Description of the task
Return each record shown beneath, word for word.

Dataset records
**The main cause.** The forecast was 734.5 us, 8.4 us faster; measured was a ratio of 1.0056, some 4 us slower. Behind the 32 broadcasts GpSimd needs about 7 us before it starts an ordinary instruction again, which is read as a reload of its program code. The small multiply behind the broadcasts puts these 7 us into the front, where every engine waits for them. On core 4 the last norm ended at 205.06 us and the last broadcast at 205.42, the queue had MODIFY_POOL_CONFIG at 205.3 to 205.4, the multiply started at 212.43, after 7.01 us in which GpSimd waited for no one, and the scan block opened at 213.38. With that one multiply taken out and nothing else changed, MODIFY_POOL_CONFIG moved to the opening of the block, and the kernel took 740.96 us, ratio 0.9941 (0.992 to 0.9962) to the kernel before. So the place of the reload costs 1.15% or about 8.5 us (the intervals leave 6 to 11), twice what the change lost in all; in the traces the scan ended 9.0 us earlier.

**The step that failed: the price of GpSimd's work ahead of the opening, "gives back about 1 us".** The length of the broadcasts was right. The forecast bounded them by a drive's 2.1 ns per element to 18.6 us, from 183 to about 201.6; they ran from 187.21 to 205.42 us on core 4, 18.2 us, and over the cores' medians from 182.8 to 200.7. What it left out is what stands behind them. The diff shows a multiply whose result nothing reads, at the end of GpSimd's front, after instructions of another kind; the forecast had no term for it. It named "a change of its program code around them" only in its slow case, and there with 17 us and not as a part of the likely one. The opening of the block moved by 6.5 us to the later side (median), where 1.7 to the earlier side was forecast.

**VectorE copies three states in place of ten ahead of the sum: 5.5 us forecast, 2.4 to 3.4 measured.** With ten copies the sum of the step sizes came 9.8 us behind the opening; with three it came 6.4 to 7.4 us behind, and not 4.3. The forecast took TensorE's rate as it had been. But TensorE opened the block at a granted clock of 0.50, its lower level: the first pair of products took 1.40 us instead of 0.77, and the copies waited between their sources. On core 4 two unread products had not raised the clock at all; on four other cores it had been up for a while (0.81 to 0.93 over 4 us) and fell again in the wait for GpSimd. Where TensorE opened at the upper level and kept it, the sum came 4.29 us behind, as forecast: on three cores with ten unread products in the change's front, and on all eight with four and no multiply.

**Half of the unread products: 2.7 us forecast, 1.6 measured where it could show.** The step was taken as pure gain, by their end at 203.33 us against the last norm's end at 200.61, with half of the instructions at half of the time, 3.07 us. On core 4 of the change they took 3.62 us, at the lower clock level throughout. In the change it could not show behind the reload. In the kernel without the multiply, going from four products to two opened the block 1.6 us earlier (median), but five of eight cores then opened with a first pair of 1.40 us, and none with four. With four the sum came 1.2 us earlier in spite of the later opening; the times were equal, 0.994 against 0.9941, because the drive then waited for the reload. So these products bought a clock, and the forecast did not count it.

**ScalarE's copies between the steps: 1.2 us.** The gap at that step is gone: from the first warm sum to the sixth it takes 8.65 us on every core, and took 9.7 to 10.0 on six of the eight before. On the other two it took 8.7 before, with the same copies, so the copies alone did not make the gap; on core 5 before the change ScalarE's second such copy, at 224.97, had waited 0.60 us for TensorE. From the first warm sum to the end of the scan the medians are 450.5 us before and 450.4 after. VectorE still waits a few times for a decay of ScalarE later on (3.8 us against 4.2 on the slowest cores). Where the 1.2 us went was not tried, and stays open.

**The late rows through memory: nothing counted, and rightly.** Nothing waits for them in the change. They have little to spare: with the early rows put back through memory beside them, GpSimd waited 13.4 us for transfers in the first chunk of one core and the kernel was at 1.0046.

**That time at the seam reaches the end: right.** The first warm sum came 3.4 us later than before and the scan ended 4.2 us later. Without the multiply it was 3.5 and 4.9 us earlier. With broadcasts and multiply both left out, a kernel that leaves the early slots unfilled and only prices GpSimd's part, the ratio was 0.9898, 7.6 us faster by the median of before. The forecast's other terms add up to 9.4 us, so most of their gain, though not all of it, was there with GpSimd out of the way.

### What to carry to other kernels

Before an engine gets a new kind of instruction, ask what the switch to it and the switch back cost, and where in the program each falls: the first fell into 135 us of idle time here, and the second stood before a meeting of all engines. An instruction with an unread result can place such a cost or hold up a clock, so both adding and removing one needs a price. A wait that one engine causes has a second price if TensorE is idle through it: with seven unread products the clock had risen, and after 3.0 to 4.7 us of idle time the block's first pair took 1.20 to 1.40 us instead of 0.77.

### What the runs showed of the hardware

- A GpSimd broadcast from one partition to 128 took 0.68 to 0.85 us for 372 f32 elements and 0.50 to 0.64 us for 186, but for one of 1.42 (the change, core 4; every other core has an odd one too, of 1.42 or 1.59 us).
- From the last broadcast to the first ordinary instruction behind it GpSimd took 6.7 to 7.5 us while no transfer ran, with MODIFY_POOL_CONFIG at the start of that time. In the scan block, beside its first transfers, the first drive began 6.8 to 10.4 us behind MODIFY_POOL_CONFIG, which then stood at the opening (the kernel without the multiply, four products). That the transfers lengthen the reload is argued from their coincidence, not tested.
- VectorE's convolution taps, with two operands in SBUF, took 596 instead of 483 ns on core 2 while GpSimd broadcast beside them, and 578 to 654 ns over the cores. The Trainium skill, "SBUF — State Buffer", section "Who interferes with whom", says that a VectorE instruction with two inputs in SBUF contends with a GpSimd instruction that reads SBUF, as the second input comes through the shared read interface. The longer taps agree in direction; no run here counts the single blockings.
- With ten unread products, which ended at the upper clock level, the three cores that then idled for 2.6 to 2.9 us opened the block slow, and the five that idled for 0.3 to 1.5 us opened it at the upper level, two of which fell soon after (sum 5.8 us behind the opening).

Response box
**The main cause.** The forecast was 734.5 us, 8.4 us faster; measured was a ratio of 1.0056, some 4 us slower. Behind the 32 broadcasts GpSimd needs about 7 us before it starts an ordinary instruction again, which is read as a reload of its program code. The small multiply behind the broadcasts puts these 7 us into the front, where every engine waits for them. On core 4 the last norm ended at 205.06 us and the last broadcast at 205.42, the queue had MODIFY_POOL_CONFIG at 205.3 to 205.4, the multiply started at 212.43, after 7.01 us in which GpSimd waited for no one, and the scan block opened at 213.38. With that one multiply taken out and nothing else changed, MODIFY_POOL_CONFIG moved to the opening of the block, and the kernel took 740.96 us, ratio 0.9941 (0.992 to 0.9962) to the kernel before. So the place of the reload costs 1.15% or about 8.5 us (the intervals leave 6 to 11), twice what the change lost in all; in the traces the scan ended 9.0 us earlier.

**The step that failed: the price of GpSimd's work ahead of the opening, "gives back about 1 us".** The length of the broadcasts was right. The forecast bounded them by a drive's 2.1 ns per element to 18.6 us, from 183 to about 201.6; they ran from 187.21 to 205.42 us on core 4, 18.2 us, and over the cores' medians from 182.8 to 200.7. What it left out is what stands behind them. The diff shows a multiply whose result nothing reads, at the end of GpSimd's front, after instructions of another kind; the forecast had no term for it. It named "a change of its program code around them" only in its slow case, and there with 17 us and not as a part of the likely one. The opening of the block moved by 6.5 us to the later side (median), where 1.7 to the earlier side was forecast.

**VectorE copies three states in place of ten ahead of the sum: 5.5 us forecast, 2.4 to 3.4 measured.** With ten copies the sum of the step sizes came 9.8 us behind the opening; with three it came 6.4 to 7.4 us behind, and not 4.3. The forecast took TensorE's rate as it had been. But TensorE opened the block at a granted clock of 0.50, its lower level: the first pair of products took 1.40 us instead of 0.77, and the copies waited between their sources. On core 4 two unread products had not raised the clock at all; on four other cores it had been up for a while (0.81 to 0.93 over 4 us) and fell again in the wait for GpSimd. Where TensorE opened at the upper level and kept it, the sum came 4.29 us behind, as forecast: on three cores with ten unread products in the change's front, and on all eight with four and no multiply.

**Half of the unread products: 2.7 us forecast, 1.6 measured where it could show.** The step was taken as pure gain, by their end at 203.33 us against the last norm's end at 200.61, with half of the instructions at half of the time, 3.07 us. On core 4 of the change they took 3.62 us, at the lower clock level throughout. In the change it could not show behind the reload. In the kernel without the multiply, going from four products to two opened the block 1.6 us earlier (median), but five of eight cores then opened with a first pair of 1.40 us, and none with four. With four the sum came 1.2 us earlier in spite of the later opening; the times were equal, 0.994 against 0.9941, because the drive then waited for the reload. So these products bought a clock, and the forecast did not count it.

**ScalarE's copies between the steps: 1.2 us.** The gap at that step is gone: from the first warm sum to the sixth it takes 8.65 us on every core, and took 9.7 to 10.0 on six of the eight before. On the other two it took 8.7 before, with the same copies, so the copies alone did not make the gap; on core 5 before the change ScalarE's second such copy, at 224.97, had waited 0.60 us for TensorE. From the first warm sum to the end of the scan the medians are 450.5 us before and 450.4 after. VectorE still waits a few times for a decay of ScalarE later on (3.8 us against 4.2 on the slowest cores). Where the 1.2 us went was not tried, and stays open.

**The late rows through memory: nothing counted, and rightly.** Nothing waits for them in the change. They have little to spare: with the early rows put back through memory beside them, GpSimd waited 13.4 us for transfers in the first chunk of one core and the kernel was at 1.0046.

**That time at the seam reaches the end: right.** The first warm sum came 3.4 us later than before and the scan ended 4.2 us later. Without the multiply it was 3.5 and 4.9 us earlier. With broadcasts and multiply both left out, a kernel that leaves the early slots unfilled and only prices GpSimd's part, the ratio was 0.9898, 7.6 us faster by the median of before. The forecast's other terms add up to 9.4 us, so most of their gain, though not all of it, was there with GpSimd out of the way.

### What to carry to other kernels

Before an engine gets a new kind of instruction, ask what the switch to it and the switch back cost, and where in the program each falls: the first fell into 135 us of idle time here, and the second stood before a meeting of all engines. An instruction with an unread result can place such a cost or hold up a clock, so both adding and removing one needs a price. A wait that one engine causes has a second price if TensorE is idle through it: with seven unread products the clock had risen, and after 3.0 to 4.7 us of idle time the block's first pair took 1.20 to 1.40 us instead of 0.77.

### What the runs showed of the hardware

- A GpSimd broadcast from one partition to 128 took 0.68 to 0.85 us for 372 f32 elements and 0.50 to 0.64 us for 186, but for one of 1.42 (the change, core 4; every other core has an odd one too, of 1.42 or 1.59 us).
- From the last broadcast to the first ordinary instruction behind it GpSimd took 6.7 to 7.5 us while no transfer ran, with MODIFY_POOL_CONFIG at the start of that time. In the scan block, beside its first transfers, the first drive began 6.8 to 10.4 us behind MODIFY_POOL_CONFIG, which then stood at the opening (the kernel without the multiply, four products). That the transfers lengthen the reload is argued from their coincidence, not tested.
- VectorE's convolution taps, with two operands in SBUF, took 596 instead of 483 ns on core 2 while GpSimd broadcast beside them, and 578 to 654 ns over the cores. The Trainium skill, "SBUF — State Buffer", section "Who interferes with whom", says that a VectorE instruction with two inputs in SBUF contends with a GpSimd instruction that reads SBUF, as the second input comes through the shared read interface. The longer taps agree in direction; no run here counts the single blockings.
- With ten unread products, which ended at the upper clock level, the three cores that then idled for 2.6 to 2.9 us opened the block slow, and the five that idled for 0.3 to 1.5 us opened it at the upper level, two of which fell soon after (sum 5.8 us behind the opening).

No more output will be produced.